We're using a recent Tidy Tuesday dataset that is on educational attainment in the UK. Basically, towns in the UK, how do they differ in terms of educational attainment? How is that related to the size of the town, the income of the town, and other characteristics that we have? So let's get started.
Exploring the data in Posit Workbench
All right, here I am logged into Posit Team, which is three products together. So here I am in Workbench. In Workbench, I'm using the RStudio IDE. And so, you know, this is where we start, right?
So I am going to get started with a recent Tidy Tuesday dataset here where we will look at educational attainment in the UK, specifically with a focus on small towns. So we are going to β let me read in the data here from Tidy Tuesday. And what we are going to do is we're going to try to predict the educational attainment in a town based on some of the things that we know about that town.
So in a real modeling project, I would spend quite a bit of time exploring the data. Let me just give you β let's just do a little bit of a glimpse here just to kind of get the feel for what the data is in. But, of course, this is a super important part of the modeling process. So we'll glimpse kind of quickly here.
So we've got a town ID, a town name, the population size, whether it's small, medium, or large, the region. Is it a coastal town? We've got other kinds of information here. Is it residential versus other? Is there a university there? That's kind of interesting. An income flag about whether it's like a more β a town that has more deprivation and poverty or not. And then there are a bunch of different ways of measuring the educational attainment here.
This is β like this is younger kids, middle kids. Then this is like the end, what people are doing. All this information about the β like all of this is kind of aggregated into something called an education score. So let us β I think that's what we'll use for the modeling because that is education score. So because that is the β like kind of like an aggregated kind of number.
So like we could do, for example, a histogram of this, what this looks like. So you see that they have centered this value at zero, this sort of aggregated kind of number. And you can see kind of we've got a bigger hump down here of lower score towns. So there's like more to the β it has a β it's not symmetric here. There's more towns that have something on the lower end than the higher end.
Let's just look at this a little bit more. Let's look at that income flag. I mean I'm sure β I'm 100% sure that will affect this. Let's make a box plot here.
Okay, so cities are separate from towns here. This data set as I understand it largely is about towns. So the cities are kind of just here for comparison. But we certainly do see that lower deprivation towns have the higher education scores, higher deprivation lower.
So this is like a bit of just an exploratory plot. We would typically spend a huge amount of time in this if we were thinking about the full machine learning life cycle. But for now, we're going to see this higher deprivation towns.
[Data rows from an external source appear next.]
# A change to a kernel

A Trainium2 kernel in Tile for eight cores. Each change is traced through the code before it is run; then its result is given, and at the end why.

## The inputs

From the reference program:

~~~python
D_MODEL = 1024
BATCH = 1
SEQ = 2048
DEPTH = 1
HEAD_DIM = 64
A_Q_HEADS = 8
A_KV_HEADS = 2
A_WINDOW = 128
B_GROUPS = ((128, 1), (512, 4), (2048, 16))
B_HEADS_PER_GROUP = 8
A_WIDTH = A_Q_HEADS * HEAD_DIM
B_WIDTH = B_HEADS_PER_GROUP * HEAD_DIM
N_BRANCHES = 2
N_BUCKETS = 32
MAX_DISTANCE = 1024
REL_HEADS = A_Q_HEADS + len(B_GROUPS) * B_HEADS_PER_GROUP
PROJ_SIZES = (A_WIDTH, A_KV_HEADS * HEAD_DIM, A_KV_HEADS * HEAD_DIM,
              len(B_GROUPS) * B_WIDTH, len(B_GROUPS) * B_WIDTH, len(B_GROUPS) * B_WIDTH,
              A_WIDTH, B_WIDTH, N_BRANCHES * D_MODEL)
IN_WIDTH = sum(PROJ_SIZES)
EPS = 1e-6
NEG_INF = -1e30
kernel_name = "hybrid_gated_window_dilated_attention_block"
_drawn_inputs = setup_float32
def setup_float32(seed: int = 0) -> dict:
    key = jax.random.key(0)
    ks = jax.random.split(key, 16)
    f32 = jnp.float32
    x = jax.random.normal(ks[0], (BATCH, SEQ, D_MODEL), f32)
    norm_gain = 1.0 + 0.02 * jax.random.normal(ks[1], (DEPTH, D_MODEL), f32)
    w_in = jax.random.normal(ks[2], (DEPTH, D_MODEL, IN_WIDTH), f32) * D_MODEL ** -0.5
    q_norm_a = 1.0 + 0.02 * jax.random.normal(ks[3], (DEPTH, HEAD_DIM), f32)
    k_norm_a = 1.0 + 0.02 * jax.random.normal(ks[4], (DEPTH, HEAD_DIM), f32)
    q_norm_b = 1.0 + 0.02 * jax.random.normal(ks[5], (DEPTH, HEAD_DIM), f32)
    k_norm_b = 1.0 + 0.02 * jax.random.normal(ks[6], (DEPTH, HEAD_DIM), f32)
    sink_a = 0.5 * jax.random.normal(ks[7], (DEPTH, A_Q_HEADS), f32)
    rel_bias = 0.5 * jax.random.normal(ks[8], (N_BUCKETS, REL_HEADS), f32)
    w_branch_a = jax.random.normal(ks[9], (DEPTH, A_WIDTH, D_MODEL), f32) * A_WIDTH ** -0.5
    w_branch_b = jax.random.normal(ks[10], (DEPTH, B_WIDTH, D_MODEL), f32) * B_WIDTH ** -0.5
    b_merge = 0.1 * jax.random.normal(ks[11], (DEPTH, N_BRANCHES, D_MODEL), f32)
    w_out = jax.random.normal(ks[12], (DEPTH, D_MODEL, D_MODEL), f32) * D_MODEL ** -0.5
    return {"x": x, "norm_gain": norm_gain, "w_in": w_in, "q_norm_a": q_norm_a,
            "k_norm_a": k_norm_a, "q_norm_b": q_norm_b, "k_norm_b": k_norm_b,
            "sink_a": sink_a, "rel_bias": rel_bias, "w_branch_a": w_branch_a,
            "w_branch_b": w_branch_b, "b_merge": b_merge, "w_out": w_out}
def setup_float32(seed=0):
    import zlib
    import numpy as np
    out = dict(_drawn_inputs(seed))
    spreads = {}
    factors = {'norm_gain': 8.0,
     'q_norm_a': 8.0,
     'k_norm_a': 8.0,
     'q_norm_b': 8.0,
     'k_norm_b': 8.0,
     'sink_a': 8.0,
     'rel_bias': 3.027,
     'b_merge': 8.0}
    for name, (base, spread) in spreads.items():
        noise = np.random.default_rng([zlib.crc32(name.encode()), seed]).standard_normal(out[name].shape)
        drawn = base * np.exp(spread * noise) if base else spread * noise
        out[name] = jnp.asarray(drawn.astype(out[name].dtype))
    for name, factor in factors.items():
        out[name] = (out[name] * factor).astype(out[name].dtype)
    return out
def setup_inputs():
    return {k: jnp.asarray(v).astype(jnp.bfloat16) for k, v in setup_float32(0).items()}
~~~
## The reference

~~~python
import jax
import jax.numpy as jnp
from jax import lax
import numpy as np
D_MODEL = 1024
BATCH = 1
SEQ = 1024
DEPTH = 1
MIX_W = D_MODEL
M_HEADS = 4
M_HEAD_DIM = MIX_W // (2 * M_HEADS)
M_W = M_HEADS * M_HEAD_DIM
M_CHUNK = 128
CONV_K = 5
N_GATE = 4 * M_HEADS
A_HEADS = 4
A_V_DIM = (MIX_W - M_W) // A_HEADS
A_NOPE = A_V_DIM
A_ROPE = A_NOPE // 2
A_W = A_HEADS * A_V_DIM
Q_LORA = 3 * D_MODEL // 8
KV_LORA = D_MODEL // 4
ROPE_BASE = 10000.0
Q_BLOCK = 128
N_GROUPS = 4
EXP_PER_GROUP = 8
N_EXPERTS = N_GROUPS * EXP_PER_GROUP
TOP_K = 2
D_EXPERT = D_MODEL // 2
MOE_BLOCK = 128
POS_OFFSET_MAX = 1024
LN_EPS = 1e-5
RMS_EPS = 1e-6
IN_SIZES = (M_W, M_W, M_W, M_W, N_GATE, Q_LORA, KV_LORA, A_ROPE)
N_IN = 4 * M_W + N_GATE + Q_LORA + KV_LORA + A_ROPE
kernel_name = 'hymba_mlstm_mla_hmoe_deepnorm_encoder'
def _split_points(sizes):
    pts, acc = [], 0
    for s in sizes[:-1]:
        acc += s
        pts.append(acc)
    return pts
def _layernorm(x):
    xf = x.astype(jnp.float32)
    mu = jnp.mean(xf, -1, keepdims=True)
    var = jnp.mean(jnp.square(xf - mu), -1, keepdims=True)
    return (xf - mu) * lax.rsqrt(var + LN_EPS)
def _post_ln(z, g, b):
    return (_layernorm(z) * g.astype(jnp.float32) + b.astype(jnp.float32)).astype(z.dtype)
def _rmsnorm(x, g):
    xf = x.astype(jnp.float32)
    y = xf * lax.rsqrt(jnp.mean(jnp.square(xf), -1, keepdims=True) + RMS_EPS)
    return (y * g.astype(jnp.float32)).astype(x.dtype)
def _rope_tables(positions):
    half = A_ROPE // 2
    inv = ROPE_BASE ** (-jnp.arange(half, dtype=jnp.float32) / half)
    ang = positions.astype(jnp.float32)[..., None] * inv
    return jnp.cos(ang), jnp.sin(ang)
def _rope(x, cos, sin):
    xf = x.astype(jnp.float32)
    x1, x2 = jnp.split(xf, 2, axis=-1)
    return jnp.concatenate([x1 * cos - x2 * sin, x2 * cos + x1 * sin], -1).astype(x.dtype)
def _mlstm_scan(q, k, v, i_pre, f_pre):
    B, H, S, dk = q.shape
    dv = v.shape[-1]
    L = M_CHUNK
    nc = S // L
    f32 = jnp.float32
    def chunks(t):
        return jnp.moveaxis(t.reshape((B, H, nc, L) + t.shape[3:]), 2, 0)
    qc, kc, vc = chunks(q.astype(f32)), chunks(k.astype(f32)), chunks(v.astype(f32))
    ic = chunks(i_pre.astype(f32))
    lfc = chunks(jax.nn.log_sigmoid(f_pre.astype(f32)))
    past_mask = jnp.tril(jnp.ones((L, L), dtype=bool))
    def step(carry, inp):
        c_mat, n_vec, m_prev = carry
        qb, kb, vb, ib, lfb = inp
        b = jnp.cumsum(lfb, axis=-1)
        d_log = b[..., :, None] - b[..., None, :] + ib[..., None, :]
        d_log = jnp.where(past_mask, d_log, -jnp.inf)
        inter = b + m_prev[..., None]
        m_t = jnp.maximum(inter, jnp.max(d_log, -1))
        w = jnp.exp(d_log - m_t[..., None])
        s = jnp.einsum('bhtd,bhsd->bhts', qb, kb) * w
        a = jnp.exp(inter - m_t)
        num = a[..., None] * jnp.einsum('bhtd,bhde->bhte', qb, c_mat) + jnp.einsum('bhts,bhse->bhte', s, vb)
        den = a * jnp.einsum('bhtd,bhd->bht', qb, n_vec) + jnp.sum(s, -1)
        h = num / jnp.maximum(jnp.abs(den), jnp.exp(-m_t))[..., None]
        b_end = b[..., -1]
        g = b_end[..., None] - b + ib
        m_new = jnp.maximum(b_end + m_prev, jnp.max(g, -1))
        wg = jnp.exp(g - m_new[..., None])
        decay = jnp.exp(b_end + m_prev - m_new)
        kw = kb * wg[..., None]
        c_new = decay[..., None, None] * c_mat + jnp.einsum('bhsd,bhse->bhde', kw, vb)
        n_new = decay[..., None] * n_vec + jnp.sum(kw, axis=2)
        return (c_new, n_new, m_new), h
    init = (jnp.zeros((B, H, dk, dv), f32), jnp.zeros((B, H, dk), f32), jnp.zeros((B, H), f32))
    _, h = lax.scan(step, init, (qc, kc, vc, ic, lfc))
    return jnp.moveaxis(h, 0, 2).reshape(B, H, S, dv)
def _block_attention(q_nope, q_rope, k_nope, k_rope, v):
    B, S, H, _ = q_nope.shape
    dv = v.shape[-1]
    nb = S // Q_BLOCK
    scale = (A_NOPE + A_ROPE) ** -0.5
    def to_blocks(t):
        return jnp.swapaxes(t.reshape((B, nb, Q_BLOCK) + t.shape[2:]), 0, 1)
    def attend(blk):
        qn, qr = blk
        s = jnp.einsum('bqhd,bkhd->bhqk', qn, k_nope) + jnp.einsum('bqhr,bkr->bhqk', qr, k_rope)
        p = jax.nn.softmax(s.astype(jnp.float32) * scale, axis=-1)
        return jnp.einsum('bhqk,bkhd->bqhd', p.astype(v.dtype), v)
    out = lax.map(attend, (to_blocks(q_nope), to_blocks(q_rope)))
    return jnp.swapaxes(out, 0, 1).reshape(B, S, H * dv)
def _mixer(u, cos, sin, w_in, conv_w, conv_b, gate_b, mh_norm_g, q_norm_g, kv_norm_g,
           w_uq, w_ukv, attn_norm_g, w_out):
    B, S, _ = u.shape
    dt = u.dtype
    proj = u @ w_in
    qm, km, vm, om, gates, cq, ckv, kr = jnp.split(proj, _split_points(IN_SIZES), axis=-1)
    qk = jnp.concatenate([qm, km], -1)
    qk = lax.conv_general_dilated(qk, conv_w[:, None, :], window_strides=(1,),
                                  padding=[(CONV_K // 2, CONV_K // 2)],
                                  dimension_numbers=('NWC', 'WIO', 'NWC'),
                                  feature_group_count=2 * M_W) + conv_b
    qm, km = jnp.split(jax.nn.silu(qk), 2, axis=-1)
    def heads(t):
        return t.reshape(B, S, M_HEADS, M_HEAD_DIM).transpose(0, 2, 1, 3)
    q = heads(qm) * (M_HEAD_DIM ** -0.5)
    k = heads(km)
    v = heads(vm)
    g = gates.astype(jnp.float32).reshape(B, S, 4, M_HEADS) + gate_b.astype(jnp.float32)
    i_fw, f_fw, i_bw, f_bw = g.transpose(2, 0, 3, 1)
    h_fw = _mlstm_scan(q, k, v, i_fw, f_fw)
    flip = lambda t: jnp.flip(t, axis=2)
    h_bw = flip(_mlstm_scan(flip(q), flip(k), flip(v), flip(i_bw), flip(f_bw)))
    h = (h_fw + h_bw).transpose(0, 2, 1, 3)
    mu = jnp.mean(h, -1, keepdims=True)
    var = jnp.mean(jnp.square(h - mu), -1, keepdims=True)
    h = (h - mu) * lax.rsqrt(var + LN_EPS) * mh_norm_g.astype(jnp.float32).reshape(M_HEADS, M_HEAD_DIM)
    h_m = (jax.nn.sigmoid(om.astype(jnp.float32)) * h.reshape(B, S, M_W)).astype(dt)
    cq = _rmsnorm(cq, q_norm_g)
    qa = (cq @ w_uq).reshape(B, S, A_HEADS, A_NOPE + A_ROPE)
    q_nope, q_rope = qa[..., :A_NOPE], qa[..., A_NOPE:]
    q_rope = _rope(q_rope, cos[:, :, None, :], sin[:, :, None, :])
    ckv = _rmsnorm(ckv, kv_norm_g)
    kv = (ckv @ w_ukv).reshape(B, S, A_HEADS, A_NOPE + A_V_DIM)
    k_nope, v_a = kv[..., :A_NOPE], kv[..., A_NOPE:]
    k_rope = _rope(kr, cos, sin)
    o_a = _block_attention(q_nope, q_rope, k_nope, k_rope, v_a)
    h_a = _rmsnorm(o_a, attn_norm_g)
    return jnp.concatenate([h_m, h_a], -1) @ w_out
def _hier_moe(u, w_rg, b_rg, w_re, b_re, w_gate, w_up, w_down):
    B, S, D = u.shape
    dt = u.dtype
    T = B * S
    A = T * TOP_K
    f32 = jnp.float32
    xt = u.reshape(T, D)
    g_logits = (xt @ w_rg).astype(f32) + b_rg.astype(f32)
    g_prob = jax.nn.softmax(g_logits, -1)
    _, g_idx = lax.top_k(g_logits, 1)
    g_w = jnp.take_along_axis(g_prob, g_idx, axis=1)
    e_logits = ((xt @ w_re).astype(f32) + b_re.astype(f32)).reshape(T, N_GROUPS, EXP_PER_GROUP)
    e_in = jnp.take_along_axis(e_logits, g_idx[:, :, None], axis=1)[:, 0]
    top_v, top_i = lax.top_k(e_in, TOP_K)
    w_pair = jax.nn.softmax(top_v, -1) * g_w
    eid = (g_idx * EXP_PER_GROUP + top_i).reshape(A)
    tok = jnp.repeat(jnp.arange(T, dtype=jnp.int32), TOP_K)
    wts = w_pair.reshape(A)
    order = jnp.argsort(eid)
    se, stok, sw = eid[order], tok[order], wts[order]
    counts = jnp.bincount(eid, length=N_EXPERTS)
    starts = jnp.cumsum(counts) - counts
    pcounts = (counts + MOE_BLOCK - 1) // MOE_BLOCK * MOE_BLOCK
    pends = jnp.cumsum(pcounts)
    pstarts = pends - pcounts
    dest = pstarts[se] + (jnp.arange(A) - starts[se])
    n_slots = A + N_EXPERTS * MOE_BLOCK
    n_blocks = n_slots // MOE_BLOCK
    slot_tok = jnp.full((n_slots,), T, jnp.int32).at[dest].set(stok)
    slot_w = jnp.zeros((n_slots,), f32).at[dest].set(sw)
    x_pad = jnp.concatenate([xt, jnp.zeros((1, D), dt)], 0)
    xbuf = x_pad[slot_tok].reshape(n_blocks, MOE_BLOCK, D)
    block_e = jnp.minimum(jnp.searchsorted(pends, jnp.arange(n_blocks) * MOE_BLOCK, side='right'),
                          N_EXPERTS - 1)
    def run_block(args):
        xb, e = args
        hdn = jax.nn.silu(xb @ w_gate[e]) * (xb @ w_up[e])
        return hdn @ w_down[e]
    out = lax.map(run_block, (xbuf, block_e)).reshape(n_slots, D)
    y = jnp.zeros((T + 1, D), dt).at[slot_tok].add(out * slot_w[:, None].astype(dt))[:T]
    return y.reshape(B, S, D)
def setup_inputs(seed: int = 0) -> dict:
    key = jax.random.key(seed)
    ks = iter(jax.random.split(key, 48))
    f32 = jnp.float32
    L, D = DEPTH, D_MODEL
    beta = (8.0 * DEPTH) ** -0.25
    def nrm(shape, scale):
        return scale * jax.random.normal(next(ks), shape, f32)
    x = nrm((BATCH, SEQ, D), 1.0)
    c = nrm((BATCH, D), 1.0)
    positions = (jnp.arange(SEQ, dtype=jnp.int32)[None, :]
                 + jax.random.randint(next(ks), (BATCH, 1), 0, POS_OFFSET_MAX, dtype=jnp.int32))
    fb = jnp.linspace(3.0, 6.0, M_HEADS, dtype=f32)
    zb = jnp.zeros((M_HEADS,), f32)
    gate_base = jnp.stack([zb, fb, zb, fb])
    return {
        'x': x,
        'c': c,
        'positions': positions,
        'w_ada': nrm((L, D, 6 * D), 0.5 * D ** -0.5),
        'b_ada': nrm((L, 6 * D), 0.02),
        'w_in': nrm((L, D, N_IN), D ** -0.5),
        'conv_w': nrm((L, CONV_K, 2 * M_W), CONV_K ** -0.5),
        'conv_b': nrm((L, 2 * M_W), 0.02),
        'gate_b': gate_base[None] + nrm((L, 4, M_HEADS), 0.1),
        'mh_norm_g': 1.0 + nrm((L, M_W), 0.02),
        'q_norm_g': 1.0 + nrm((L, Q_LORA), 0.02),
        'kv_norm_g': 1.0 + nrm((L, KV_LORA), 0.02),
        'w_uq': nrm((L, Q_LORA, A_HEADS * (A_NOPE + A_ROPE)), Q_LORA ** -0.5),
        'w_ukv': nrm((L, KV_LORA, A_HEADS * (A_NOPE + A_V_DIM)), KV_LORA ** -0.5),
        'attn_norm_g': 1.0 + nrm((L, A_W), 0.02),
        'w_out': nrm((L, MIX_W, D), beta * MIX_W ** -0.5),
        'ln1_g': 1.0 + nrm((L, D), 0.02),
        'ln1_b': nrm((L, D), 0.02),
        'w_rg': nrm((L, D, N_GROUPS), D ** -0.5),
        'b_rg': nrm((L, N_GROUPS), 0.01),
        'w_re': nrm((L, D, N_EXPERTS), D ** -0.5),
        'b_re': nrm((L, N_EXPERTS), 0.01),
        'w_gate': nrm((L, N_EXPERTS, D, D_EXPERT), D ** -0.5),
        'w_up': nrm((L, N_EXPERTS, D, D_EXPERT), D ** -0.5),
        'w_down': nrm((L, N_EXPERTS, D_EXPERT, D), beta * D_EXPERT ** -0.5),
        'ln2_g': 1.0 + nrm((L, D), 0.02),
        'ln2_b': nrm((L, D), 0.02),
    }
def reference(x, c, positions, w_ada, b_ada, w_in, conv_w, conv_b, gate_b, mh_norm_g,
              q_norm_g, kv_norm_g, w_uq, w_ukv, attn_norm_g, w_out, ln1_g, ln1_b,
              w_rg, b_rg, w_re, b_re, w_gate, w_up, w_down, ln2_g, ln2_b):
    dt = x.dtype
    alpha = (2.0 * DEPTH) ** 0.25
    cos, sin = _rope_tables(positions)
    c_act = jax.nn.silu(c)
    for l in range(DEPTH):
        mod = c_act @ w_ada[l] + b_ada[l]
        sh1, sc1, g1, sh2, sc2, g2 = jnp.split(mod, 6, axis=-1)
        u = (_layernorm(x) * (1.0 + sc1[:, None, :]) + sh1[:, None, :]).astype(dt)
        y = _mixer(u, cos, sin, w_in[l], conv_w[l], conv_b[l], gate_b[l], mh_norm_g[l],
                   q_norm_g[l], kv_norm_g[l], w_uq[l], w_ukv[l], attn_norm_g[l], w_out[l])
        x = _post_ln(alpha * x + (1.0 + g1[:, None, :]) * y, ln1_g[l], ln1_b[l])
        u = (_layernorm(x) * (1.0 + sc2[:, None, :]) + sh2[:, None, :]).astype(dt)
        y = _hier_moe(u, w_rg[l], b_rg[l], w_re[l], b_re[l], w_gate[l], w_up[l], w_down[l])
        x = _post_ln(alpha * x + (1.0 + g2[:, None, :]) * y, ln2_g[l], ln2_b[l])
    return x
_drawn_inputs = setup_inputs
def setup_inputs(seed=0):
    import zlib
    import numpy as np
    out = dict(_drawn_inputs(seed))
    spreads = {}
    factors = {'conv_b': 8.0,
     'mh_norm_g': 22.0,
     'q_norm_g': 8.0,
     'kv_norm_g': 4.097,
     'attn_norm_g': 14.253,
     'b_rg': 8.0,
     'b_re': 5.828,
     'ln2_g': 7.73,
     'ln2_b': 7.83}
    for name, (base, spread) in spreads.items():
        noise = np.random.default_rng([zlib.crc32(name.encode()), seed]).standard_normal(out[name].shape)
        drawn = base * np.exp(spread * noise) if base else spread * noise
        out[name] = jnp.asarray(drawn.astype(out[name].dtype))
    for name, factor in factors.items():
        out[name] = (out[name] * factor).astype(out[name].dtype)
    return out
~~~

It looks like you might have a relationship here maybe, but look how wide that is. So hard to say.
But this is the kind of interactions and relationships that like maybe the size of the town makes a difference in educational attainment for if there's more poverty but it doesn't. Here, you know, that's the kind of thing we want to learn with a model that is flexible and allows us to learn those kinds of relationships. So let's now start about building a model.
Building the model with Tidy Models
So I'm going to use tidy models here. And the first thing I'm going to do is I am going to filter. I'm going to say I'm going to take education. I am going to filter so that I only get the towns here. Income flag. I'm going to say deprivation towns. So now I just am getting the towns here is what I have.
And I am going to now, I'll just take the things I'm going to use in the model. So education score is the thing that we're going to predict. We're going to try it for any town. Let's predict the education score. Let's definitely take that income flag. Let's take the size flag. Yeah, let's say whether it's coastal. Let's say whether there's a university there. And then let's look for regional differences as well. So these are the things we're going to use in our model.
And then we're going to create a split object here. A split object keeps track of which of our, we have a certain amount of data and we're spending our data budget here. So we're going to split our data into training and testing. So a split object keeps track for us of which objects are in training and testing.
So I need to set a seed because this has randomness here. Then we will make a training set that we'll use. We'll use a testing set like that. And then we'll make some folds. So let's say edufold. So the good default is vfold. Cross-validation. So we use a training data set is what we use to create folds for resampling. And we are stratifying.
You notice I stratified both when I created the split and when I did this. Stratification often helps and rarely hurts. So it's a good default option to take here. And I'm going to set the seed again just in case I run this separately.
Okay, this data set isn't huge. If I'm looking at the towns, there's only a thousand. So that would mean when I'm doing resampling, I would train on this, estimate on this, train on this, estimate on this. You know what, I'm going to actually switch to bootstrap resamples because I think that's going to give me a little better estimate of performance here because this is what we're estimating on. So this is like you've got the bias-variance tradeoff when you have cross-fold validation and bootstrap resampling. And in this case, I think I would β this is a little small, I think, so I'm going to go with this to kind of make a different choice there.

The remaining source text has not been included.